_EXERCISE REQUIREMENTS_.
The response should consist of every line below, unchanged.
_____
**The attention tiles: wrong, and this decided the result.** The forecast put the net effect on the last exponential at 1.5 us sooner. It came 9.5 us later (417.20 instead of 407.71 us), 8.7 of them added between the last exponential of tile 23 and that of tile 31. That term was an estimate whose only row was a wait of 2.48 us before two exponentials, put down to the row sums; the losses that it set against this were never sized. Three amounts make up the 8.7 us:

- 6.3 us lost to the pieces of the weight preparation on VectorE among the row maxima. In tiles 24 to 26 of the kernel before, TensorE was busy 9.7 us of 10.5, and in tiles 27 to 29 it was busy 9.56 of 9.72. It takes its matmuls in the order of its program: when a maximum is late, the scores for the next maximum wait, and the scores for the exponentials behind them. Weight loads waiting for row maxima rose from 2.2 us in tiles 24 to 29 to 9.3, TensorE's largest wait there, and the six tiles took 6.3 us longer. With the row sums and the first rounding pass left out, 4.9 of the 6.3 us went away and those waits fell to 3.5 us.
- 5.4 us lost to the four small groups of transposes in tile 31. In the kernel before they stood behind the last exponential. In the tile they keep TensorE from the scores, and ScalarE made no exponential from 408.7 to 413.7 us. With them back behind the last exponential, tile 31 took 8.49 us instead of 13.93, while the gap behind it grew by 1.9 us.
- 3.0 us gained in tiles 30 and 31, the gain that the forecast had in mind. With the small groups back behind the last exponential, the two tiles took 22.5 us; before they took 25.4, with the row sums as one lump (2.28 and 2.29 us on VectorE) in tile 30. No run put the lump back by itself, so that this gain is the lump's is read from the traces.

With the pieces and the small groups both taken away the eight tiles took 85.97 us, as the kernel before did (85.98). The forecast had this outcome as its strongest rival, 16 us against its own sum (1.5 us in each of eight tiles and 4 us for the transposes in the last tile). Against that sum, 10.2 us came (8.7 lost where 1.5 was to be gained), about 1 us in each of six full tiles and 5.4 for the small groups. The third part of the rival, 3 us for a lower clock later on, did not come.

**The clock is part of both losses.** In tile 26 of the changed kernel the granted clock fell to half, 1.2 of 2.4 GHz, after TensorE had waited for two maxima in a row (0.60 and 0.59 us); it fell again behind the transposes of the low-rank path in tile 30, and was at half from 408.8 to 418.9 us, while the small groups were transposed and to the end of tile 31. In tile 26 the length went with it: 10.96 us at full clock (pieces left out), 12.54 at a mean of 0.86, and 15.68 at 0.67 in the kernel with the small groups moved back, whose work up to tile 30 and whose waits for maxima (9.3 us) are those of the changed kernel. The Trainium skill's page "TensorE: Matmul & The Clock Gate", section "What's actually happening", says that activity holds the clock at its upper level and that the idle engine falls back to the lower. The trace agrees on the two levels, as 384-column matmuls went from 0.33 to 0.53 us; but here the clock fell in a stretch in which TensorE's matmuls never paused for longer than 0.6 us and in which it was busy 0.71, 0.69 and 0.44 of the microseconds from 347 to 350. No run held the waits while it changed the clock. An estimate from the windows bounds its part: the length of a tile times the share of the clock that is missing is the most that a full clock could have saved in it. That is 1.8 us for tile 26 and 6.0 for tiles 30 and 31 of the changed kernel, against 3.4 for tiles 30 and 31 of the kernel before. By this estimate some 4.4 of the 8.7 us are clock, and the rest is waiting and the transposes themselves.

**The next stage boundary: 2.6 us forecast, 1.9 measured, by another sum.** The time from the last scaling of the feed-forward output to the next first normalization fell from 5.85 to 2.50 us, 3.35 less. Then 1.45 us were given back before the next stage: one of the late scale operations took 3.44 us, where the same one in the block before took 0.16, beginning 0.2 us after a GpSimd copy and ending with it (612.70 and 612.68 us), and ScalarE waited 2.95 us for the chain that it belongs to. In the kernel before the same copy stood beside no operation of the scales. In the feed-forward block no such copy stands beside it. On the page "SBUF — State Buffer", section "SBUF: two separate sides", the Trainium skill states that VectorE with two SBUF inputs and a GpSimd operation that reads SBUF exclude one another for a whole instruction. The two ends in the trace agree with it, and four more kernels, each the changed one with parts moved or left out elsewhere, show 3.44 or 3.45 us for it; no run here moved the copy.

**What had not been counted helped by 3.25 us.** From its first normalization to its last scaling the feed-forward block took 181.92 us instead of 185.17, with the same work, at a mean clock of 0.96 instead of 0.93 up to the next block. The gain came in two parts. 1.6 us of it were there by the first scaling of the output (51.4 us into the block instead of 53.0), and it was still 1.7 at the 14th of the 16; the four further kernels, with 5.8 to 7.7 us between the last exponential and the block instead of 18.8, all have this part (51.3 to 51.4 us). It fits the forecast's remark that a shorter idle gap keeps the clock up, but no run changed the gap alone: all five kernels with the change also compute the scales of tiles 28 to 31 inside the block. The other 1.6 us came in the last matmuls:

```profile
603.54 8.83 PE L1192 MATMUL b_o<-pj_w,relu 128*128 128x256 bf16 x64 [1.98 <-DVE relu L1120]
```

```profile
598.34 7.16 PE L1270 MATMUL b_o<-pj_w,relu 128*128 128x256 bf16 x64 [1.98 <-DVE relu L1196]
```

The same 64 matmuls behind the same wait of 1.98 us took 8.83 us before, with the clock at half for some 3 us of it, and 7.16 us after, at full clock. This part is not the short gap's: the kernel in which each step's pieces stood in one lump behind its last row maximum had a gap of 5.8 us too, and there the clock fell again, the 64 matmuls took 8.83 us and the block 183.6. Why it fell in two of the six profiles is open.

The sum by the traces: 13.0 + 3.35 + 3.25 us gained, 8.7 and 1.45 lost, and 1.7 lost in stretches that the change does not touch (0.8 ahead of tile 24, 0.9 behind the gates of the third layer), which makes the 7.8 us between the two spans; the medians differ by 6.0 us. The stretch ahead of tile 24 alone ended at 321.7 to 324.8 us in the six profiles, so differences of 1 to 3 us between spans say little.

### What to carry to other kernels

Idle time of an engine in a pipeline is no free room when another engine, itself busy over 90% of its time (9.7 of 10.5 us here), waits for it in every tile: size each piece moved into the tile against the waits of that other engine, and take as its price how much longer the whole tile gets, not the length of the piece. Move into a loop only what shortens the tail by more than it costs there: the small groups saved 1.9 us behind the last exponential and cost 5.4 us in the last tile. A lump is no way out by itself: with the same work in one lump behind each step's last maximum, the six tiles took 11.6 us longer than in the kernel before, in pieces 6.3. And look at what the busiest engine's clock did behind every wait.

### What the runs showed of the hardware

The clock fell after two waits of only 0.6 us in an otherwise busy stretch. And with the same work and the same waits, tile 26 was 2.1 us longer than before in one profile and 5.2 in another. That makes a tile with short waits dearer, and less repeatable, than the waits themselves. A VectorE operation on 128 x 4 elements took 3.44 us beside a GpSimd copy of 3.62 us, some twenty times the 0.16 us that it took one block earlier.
_____
_RESPONSE_.
**The attention tiles: wrong, and this decided the result.** The forecast put the net effect on the last exponential at 1.5 us sooner. It came 9.5 us later (417.20 instead of 407.71 us), 8.7 of them added between the last exponential of tile 23 and that of tile 31. That term was an estimate whose only row was a wait of 2.48 us before two exponentials, put down to the row sums; the losses that it set against this were never sized. Three amounts make up the 8.7 us:

- 6.3 us lost to the pieces of the weight preparation on VectorE among the row maxima. In tiles 24 to 26 of the kernel before, TensorE was busy 9.7 us of 10.5, and in tiles 27 to 29 it was busy 9.56 of 9.72. It takes its matmuls in the order of its program: when a maximum is late, the scores for the next maximum wait, and the scores for the exponentials behind them. Weight loads waiting for row maxima rose from 2.2 us in tiles 24 to 29 to 9.3, TensorE's largest wait there, and the six tiles took 6.3 us longer. With the row sums and the first rounding pass left out, 4.9 of the 6.3 us went away and those waits fell to 3.5 us.
- 5.4 us lost to the four small groups of transposes in tile 31. In the kernel before they stood behind the last exponential. In the tile they keep TensorE from the scores, and ScalarE made no exponential from 408.7 to 413.7 us. With them back behind the last exponential, tile 31 took 8.49 us instead of 13.93, while the gap behind it grew by 1.9 us.
- 3.0 us gained in tiles 30 and 31, the gain that the forecast had in mind. With the small groups back behind the last exponential, the two tiles took 22.5 us; before they took 25.4, with the row sums as one lump (2.28 and 2.29 us on VectorE) in tile 30. No run put the lump back by itself, so that this gain is the lump's is read from the traces.

With the pieces and the small groups both taken away the eight tiles took 85.97 us, as the kernel before did (85.98). The forecast had this outcome as its strongest rival, 16 us against its own sum (1.5 us in each of eight tiles and 4 us for the transposes in the last tile). Against that sum, 10.2 us came (8.7 lost where 1.5 was to be gained), about 1 us in each of six full tiles and 5.4 for the small groups. The third part of the rival, 3 us for a lower clock later on, did not come.

**The clock is part of both losses.** In tile 26 of the changed kernel the granted clock fell to half, 1.2 of 2.4 GHz, after TensorE had waited for two maxima in a row (0.60 and 0.59 us); it fell again behind the transposes of the low-rank path in tile 30, and was at half from 408.8 to 418.9 us, while the small groups were transposed and to the end of tile 31. In tile 26 the length went with it: 10.96 us at full clock (pieces left out), 12.54 at a mean of 0.86, and 15.68 at 0.67 in the kernel with the small groups moved back, whose work up to tile 30 and whose waits for maxima (9.3 us) are those of the changed kernel. The Trainium skill's page "TensorE: Matmul & The Clock Gate", section "What's actually happening", says that activity holds the clock at its upper level and that the idle engine falls back to the lower. The trace agrees on the two levels, as 384-column matmuls went from 0.33 to 0.53 us; but here the clock fell in a stretch in which TensorE's matmuls never paused for longer than 0.6 us and in which it was busy 0.71, 0.69 and 0.44 of the microseconds from 347 to 350. No run held the waits while it changed the clock. An estimate from the windows bounds its part: the length of a tile times the share of the clock that is missing is the most that a full clock could have saved in it. That is 1.8 us for tile 26 and 6.0 for tiles 30 and 31 of the changed kernel, against 3.4 for tiles 30 and 31 of the kernel before. By this estimate some 4.4 of the 8.7 us are clock, and the rest is waiting and the transposes themselves.

**The next stage boundary: 2.6 us forecast, 1.9 measured, by another sum.** The time from the last scaling of the feed-forward output to the next first normalization fell from 5.85 to 2.50 us, 3.35 less. Then 1.45 us were given back before the next stage: one of the late scale operations took 3.44 us, where the same one in the block before took 0.16, beginning 0.2 us after a GpSimd copy and ending with it (612.70 and 612.68 us), and ScalarE waited 2.95 us for the chain that it belongs to. In the kernel before the same copy stood beside no operation of the scales. In the feed-forward block no such copy stands beside it. On the page "SBUF — State Buffer", section "SBUF: two separate sides", the Trainium skill states that VectorE with two SBUF inputs and a GpSimd operation that reads SBUF exclude one another for a whole instruction. The two ends in the trace agree with it, and four more kernels, each the changed one with parts moved or left out elsewhere, show 3.44 or 3.45 us for it; no run here moved the copy.

**What had not been counted helped by 3.25 us.** From its first normalization to its last scaling the feed-forward block took 181.92 us instead of 185.17, with the same work, at a mean clock of 0.96 instead of 0.93 up to the next block. The gain came in two parts. 1.6 us of it were there by the first scaling of the output (51.4 us into the block instead of 53.0), and it was still 1.7 at the 14th of the 16; the four further kernels, with 5.8 to 7.7 us between the last exponential and the block instead of 18.8, all have this part (51.3 to 51.4 us). It fits the forecast's remark that a shorter idle gap keeps the clock up, but no run changed the gap alone: all five kernels with the change also compute the scales of tiles 28 to 31 inside the block. The other 1.6 us came in the last matmuls:

```profile
603.54 8.83 PE L1192 MATMUL b_o<-pj_w,relu 128*128 128x256 bf16 x64 [1.98 <-DVE relu L1120]
```

```profile
598.34 7.16 PE L1270 MATMUL b_o<-pj_w,relu 128*128 128x256 bf16 x64 [1.98 <-DVE relu L1196]
```

The same 64 matmuls behind the same wait of 1.98 us took 8.83 us before, with the clock at half for some 3 us of it, and 7.16 us after, at full clock. This part is not the short gap's: the kernel in which each step's pieces stood in one lump behind its last row maximum had a gap of 5.8 us too, and there the clock fell again, the 64 matmuls took 8.83 us and the block 183.6. Why it fell in two of the six profiles is open.

The sum by the traces: 13.0 + 3.35 + 3.25 us gained, 8.7 and 1.45 lost, and 1.7 lost in stretches that the change does not touch (0.8 ahead of tile 24, 0.9 behind the gates of the third layer), which makes the 7.8 us between the two spans; the medians differ by 6.0 us. The stretch ahead of tile 24 alone ended at 321.7 to 324.8 us in the six profiles, so differences of 1 to 3 us between spans say little.

### What to carry to other kernels

Idle time of an engine in a pipeline is no free room when another engine, itself busy over 90% of its time (9.7 of 10.5 us here), waits for it in every tile: size each piece moved into the tile against the waits of that other engine, and take as its price how much longer the whole tile gets, not the length of the piece. Move into a loop only what shortens the tail by more than it costs there: the small groups saved 1.9 us behind the last exponential and cost 5.4 us in the last tile. A lump is no way out by itself: with the same work in one lump behind each step's last maximum, the six tiles took 11.6 us longer than in the kernel before, in pieces 6.3. And look at what the busiest engine's clock did behind every wait.

### What the runs showed of the hardware

The clock fell after two waits of only 0.6 us in an otherwise busy stretch. And with the same work and the same waits, tile 26 was 2.1 us longer than before in one profile and 5.2 in another. That makes a tile with short waits dearer, and less repeatable, than the waits themselves. A VectorE operation on 128 x 4 elements took 3.44 us beside a GpSimd copy of 3.62 us, some twenty times the 0.16 us that it took one block earlier.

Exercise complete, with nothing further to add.